Answer
The solution for the given system of equations is $\left\{ \left( -2z+5,\ -2+z,\ z \right) \right\}$.
Work Step by Step
The given system of equations can be written in matrix form as below: $\left[ \left. \begin{matrix}
8 & 5 & 11 \\
-1 & 4 & 2 \\
2 & -1 & 5 \\
\end{matrix} \right|\begin{matrix}
30 \\
3 \\
12 \\
\end{matrix} \right]$
Solve this matrix as below:.
$\left[ \left. \begin{matrix}
8 & 5 & 11 \\
-1 & 4 & 2 \\
0 & -9 & 9 \\
\end{matrix} \right|\begin{matrix}
30 \\
3 \\
18 \\
\end{matrix} \right]$ $ By,\ 4{{R}_{3}}-{{R}_{1}}\to {{R}_{3}}$
$\left[ \left. \begin{matrix}
8 & 5 & 11 \\
0 & -27 & 27 \\
0 & -9 & 9 \\
\end{matrix} \right|\begin{matrix}
30 \\
54 \\
18 \\
\end{matrix} \right]$ $ By,\ 8{{R}_{2}}+{{R}_{1}}\to {{R}_{2}}$
$\left[ \left. \begin{matrix}
8 & 5 & 11 \\
0 & -27 & 27 \\
0 & 0 & 0 \\
\end{matrix} \right|\begin{matrix}
30 \\
54 \\
0 \\
\end{matrix} \right]$ $ By,\ {{R}_{2}}-3{{R}_{3}}\to {{R}_{3}}$
Convert the last row into equation form, $\begin{align}
0x+0y+0z=0 & \\
0=0 & \\
\end{align}$
The last row does not add any information about the variables; therefore we will drop it.
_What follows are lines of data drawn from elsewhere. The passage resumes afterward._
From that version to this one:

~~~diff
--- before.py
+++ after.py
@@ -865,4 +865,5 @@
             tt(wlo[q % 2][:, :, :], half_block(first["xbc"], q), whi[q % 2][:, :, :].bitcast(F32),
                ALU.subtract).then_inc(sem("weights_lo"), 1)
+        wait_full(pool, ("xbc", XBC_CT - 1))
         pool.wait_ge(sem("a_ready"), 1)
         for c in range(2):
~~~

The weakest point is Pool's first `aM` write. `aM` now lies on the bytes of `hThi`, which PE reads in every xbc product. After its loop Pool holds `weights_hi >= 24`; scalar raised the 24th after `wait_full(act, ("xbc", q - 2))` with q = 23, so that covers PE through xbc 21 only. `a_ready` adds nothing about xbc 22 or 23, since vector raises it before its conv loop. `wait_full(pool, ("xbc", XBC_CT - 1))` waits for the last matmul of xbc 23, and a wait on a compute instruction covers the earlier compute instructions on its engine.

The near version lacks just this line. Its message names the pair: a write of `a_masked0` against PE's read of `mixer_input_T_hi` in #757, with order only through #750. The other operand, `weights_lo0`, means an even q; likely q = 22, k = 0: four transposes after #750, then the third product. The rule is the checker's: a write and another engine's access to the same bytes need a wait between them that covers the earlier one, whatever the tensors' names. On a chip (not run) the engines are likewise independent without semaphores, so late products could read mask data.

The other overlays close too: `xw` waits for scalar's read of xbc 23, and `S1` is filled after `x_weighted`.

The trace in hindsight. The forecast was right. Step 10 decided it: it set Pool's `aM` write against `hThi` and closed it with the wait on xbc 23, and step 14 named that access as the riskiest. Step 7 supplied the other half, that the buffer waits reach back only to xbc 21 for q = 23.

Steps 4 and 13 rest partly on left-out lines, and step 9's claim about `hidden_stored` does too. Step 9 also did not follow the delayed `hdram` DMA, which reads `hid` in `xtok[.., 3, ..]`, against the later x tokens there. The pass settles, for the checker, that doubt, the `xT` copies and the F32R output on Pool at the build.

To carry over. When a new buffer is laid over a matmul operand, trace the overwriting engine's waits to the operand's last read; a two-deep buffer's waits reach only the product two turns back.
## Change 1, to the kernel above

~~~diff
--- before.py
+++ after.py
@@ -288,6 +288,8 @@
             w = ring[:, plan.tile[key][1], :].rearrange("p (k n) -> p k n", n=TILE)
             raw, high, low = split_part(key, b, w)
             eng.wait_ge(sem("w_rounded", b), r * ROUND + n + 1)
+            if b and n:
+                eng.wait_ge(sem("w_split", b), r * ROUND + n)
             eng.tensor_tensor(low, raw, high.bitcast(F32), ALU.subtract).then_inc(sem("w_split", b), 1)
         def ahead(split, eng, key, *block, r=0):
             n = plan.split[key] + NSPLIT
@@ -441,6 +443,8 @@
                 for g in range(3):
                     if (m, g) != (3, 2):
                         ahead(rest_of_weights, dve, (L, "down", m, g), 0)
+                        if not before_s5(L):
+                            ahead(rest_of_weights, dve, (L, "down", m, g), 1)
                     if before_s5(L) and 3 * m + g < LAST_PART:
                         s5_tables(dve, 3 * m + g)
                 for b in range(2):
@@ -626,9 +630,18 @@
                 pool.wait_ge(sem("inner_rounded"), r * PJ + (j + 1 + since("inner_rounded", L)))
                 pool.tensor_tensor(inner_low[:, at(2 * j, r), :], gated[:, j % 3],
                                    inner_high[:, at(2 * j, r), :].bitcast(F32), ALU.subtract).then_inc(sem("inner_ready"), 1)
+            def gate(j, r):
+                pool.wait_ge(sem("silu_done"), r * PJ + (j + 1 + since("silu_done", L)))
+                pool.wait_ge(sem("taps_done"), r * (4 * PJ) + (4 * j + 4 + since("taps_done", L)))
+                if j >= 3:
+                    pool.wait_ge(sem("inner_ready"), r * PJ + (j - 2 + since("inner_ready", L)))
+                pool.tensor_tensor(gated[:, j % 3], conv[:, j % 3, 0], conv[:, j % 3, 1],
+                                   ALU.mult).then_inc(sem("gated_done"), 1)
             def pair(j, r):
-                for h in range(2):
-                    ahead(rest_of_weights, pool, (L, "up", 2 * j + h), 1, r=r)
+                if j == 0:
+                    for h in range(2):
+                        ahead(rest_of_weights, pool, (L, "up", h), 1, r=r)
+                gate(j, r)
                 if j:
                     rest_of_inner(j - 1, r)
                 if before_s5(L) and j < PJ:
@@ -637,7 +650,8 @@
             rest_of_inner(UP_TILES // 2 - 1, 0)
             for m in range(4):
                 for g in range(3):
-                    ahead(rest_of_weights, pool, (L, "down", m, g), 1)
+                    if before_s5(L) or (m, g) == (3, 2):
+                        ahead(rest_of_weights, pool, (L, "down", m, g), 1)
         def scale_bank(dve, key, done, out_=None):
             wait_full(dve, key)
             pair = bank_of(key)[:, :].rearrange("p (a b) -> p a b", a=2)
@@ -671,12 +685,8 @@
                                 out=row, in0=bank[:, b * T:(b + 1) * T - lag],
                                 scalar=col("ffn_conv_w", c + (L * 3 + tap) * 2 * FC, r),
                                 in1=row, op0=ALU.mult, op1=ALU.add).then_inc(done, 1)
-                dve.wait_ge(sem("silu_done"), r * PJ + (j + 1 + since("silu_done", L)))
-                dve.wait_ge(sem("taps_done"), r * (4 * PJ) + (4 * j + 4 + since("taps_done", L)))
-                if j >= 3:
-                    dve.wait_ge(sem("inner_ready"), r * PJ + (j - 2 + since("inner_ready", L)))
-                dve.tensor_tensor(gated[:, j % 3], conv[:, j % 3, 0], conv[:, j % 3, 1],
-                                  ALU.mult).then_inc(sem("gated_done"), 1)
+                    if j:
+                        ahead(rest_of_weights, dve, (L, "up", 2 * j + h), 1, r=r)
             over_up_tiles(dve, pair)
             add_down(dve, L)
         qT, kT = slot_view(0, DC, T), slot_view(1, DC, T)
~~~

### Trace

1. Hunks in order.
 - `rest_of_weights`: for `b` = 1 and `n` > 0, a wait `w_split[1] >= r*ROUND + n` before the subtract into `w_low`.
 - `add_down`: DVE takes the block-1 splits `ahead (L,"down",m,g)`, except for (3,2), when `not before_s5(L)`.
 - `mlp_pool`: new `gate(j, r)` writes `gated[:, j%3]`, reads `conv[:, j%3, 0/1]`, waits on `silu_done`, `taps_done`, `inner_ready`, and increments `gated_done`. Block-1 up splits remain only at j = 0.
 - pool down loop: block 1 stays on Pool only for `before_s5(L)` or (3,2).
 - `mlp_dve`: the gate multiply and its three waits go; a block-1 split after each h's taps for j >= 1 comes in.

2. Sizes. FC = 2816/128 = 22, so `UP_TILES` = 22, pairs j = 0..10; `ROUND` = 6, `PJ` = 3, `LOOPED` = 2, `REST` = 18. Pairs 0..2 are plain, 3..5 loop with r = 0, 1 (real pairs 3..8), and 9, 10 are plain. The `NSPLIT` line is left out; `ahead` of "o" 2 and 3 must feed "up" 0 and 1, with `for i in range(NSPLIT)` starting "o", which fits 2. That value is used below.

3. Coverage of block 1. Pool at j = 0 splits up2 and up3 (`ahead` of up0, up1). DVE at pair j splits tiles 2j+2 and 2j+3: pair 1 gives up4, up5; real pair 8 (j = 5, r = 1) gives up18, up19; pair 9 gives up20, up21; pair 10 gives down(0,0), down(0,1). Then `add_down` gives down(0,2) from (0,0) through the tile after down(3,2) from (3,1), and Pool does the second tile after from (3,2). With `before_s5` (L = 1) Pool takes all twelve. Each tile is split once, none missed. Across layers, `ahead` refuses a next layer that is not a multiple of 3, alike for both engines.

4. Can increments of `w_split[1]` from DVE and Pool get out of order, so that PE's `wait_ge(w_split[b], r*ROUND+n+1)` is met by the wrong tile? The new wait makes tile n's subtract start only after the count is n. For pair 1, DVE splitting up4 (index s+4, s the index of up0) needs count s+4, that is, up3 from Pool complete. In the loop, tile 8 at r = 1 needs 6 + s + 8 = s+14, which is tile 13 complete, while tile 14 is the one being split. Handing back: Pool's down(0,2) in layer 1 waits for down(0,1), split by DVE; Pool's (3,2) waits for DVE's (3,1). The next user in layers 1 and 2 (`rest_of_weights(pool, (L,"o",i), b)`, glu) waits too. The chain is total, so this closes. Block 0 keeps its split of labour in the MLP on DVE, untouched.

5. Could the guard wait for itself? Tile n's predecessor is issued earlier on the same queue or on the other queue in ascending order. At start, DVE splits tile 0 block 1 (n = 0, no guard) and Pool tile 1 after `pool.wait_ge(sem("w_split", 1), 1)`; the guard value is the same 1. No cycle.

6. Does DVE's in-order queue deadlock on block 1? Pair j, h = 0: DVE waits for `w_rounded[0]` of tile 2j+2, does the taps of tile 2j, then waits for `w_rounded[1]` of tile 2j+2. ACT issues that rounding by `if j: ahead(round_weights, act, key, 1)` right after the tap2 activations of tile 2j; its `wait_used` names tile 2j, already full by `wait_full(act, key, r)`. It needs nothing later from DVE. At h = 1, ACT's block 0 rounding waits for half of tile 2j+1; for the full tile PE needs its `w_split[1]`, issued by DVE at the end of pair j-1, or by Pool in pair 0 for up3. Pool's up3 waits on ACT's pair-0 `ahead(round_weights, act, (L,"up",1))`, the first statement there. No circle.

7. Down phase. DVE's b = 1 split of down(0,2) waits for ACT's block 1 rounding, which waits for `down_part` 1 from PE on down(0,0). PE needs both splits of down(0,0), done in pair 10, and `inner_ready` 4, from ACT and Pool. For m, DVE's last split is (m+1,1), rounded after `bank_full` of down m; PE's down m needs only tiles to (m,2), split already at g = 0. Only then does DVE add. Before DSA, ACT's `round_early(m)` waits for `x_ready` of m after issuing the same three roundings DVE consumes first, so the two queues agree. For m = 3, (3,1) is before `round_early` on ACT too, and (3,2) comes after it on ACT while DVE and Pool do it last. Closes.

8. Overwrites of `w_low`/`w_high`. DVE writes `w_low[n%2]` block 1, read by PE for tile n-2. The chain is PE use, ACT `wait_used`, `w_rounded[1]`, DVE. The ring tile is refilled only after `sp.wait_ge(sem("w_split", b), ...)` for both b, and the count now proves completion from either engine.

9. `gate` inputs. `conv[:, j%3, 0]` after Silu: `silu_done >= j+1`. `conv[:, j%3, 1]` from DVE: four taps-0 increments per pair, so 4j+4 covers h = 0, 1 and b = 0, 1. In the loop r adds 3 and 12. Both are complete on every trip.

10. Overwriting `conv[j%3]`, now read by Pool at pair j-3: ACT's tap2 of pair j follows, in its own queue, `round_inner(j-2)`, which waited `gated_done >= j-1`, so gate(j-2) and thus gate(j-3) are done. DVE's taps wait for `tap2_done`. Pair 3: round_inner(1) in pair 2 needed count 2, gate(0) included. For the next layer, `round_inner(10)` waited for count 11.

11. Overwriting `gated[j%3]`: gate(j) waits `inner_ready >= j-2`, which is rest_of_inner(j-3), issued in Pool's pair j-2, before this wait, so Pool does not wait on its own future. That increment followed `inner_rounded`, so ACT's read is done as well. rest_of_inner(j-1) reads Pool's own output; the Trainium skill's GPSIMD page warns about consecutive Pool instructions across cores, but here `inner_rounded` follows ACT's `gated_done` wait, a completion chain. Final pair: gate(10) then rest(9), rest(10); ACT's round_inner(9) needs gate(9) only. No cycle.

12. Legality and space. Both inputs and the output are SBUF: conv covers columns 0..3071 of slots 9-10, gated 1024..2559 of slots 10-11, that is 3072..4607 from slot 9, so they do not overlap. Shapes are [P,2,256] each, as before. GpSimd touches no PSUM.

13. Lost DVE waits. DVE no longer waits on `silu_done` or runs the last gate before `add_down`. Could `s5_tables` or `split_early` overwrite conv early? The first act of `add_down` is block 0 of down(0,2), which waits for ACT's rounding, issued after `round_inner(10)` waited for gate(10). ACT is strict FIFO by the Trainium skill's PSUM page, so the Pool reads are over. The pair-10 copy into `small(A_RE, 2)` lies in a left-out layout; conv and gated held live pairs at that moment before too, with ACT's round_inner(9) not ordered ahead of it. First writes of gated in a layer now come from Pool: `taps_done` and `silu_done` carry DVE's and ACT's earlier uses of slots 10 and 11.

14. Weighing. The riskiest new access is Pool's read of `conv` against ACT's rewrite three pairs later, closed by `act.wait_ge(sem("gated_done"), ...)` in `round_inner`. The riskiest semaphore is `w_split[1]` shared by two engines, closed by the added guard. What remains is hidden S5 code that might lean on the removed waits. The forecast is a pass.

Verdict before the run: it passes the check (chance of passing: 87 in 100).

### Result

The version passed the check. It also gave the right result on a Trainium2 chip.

$\left[ \left. \begin{align}
& \begin{matrix}
8 & 5 & 11 \\
\end{matrix} \\
& \begin{matrix}
0 & -27 & 27 \\
\end{matrix} \\
\end{align} \right|\begin{matrix}
30 \\
54 \\
\end{matrix} \right]$
Convert this system into linear equations.
$\begin{align}
& 8x+5y+11z=30 \\
& -27y+27z=54 \\
\end{align}$
Now write the value of x and y in terms of z and solving the equation we get, $\begin{align}
& x=5-2z \\
& y=z-2 \\
\end{align}$
Hence, the solution for the given system of equations is $\left\{ \left( -2z+5,\ -2+z,\ z \right) \right\}$.